You can configure your Speech Enhancer using either VDK-Studio. There’s no single configuration that fits all use cases, but you can start with one of the available templates and choose the one that best matches your needs.
Format
Input: 16 kHz, 16-bit signed PCM, mono or stereo.
Reference: 16 kHz, 16-bit signed PCM, mono.
Output: 16 kHz, 16-bit signed PCM, mono.
Note that mono or stereo input is defined when configuring a Speech Enhancement technology in VDK-Studio.
Examples
You can see the different routes available in: REST API in the Speech Enhancement section.
Enhancement
We can retrieve a list of available enhancers before starting the actual enhancements to make the enhancer we configured in the Studio is available.
[GET] /speech-enhancement/enhancers
Then we can perform the enhancement by using the following route.
[POST] /speech-enhancement/enhance
{
"speech_enhancer": "my_enhancer"
}
If the request is successful, we receive a token and we can head to the WebSocket API.
You can now send and receive audio through the newly opened socket. WebSocket API | SEND-Audio-Chunk-Message.5
Acoustic Echo Cancellation (AEC)
Acoustic Echo Cancellation (AEC) is an audio processing technique used to remove playback echo from the microphone signal when a device is simultaneously playing and recording audio.

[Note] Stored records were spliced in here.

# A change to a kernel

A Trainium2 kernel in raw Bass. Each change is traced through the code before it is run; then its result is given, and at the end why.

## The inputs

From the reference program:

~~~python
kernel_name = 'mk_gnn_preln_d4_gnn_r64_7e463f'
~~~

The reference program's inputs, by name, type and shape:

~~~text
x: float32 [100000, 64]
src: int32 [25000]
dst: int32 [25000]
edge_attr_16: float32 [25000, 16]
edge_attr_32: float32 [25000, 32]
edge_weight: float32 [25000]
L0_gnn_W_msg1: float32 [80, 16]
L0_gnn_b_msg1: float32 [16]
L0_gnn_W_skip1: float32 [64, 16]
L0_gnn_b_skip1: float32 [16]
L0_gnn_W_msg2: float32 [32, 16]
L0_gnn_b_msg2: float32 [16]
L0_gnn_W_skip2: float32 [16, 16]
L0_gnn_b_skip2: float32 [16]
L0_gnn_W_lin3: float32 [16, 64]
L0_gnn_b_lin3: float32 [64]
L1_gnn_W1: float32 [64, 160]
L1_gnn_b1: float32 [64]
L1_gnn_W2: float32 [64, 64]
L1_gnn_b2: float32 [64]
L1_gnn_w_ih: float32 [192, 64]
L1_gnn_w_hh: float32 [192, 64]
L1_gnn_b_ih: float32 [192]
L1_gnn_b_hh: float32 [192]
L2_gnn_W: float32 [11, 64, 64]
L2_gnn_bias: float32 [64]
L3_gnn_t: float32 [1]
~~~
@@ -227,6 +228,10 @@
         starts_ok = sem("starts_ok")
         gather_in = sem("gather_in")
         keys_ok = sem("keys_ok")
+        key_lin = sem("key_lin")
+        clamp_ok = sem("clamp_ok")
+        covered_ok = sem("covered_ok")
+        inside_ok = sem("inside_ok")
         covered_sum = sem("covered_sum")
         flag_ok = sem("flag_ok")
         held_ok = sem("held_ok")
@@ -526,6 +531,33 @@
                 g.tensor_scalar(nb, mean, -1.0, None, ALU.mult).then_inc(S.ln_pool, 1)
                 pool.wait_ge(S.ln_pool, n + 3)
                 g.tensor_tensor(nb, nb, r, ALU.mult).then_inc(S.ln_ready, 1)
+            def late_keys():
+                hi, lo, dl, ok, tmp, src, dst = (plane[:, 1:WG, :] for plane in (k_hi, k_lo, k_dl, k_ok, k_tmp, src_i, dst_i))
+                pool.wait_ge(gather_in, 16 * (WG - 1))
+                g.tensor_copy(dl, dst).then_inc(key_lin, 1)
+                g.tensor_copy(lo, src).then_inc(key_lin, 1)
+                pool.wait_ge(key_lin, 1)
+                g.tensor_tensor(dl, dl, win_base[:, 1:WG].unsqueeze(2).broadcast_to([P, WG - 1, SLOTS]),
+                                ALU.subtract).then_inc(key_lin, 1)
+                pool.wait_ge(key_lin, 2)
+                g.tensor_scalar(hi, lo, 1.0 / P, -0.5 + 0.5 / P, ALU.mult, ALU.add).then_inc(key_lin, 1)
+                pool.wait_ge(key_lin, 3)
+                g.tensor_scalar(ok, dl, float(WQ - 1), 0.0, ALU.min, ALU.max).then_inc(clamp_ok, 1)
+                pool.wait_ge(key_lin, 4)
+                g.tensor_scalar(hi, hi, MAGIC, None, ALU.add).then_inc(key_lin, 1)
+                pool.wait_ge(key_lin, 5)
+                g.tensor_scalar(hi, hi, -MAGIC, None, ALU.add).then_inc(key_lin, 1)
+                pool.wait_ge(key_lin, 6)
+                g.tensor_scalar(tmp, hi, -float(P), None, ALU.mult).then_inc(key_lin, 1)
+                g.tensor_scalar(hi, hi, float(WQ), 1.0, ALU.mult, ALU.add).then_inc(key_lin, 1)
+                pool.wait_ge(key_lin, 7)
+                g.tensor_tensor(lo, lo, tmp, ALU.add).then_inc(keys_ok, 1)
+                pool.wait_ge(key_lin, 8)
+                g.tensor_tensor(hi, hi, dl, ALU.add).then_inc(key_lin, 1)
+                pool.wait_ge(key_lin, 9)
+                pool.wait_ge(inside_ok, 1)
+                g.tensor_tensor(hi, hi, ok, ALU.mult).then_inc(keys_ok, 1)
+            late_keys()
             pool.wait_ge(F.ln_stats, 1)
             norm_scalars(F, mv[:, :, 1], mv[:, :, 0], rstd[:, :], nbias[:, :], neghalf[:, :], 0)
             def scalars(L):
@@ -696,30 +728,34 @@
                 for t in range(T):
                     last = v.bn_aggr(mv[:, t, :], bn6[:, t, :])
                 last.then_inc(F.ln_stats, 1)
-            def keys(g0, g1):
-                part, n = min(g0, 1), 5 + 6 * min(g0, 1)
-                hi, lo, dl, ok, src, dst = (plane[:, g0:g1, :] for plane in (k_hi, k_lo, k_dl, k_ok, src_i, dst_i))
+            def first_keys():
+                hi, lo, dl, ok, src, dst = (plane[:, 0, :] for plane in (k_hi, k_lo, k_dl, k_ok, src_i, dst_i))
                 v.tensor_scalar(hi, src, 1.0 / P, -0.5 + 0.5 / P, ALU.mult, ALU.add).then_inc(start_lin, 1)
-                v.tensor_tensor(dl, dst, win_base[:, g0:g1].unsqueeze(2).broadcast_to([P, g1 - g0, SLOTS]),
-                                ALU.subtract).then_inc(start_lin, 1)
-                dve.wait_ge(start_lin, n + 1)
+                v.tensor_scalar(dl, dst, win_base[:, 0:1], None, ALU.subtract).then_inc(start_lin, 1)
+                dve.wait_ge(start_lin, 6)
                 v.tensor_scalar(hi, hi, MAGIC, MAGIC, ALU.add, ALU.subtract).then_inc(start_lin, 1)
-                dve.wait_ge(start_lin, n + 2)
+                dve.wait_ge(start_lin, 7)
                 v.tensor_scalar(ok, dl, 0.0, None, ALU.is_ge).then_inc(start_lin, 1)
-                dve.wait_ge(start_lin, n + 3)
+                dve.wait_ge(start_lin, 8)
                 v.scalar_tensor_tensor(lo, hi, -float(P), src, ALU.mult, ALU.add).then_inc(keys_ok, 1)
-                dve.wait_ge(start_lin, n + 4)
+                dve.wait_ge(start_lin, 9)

Without AEC, the system may incorrectly interpret its own playback audio as user speech, which can negatively affect barge-in performance.
Android
AEC is already available in the Android API. To enable it, set the AudioSource to VOICE_COMMUNICATION in your AudioPlayer configuration:
import com.vivoka.vsdk.audio.producers.AudioRecorder;
AudioRecorder audioRecorder = new AudioRecorder(AudioSource.VOICE_COMMUNICATION);
Once your audio is clean enough, with your ASR module, you can use the events Speech Detected and Silence Detected to perform barge-in operations, for instance, you could stop the TTS pipeline.
Other platforms (Windows, Linux)
AEC uses the same API route, the difference lies in the enhancer configuration (with multi_mic enabled) and in the audio streams that are sent.
[POST] /speech-enhancement/enhance
WebSocket API | Route-Enhance
When performing AEC, two audio streams must be sent through the socket: the primary input stream, which needs to be cleaned and a reference stream, which will be removed from the input signal. The reference stream is identified using the is_reference parameter when sending the audio.
Sample project
A sample project is available for Speech Enhancement usage with VDK Service (in C# or Python).
Assets
Along with this project, we provide you with assets containing audio that have been tested for AEC and noise reduction.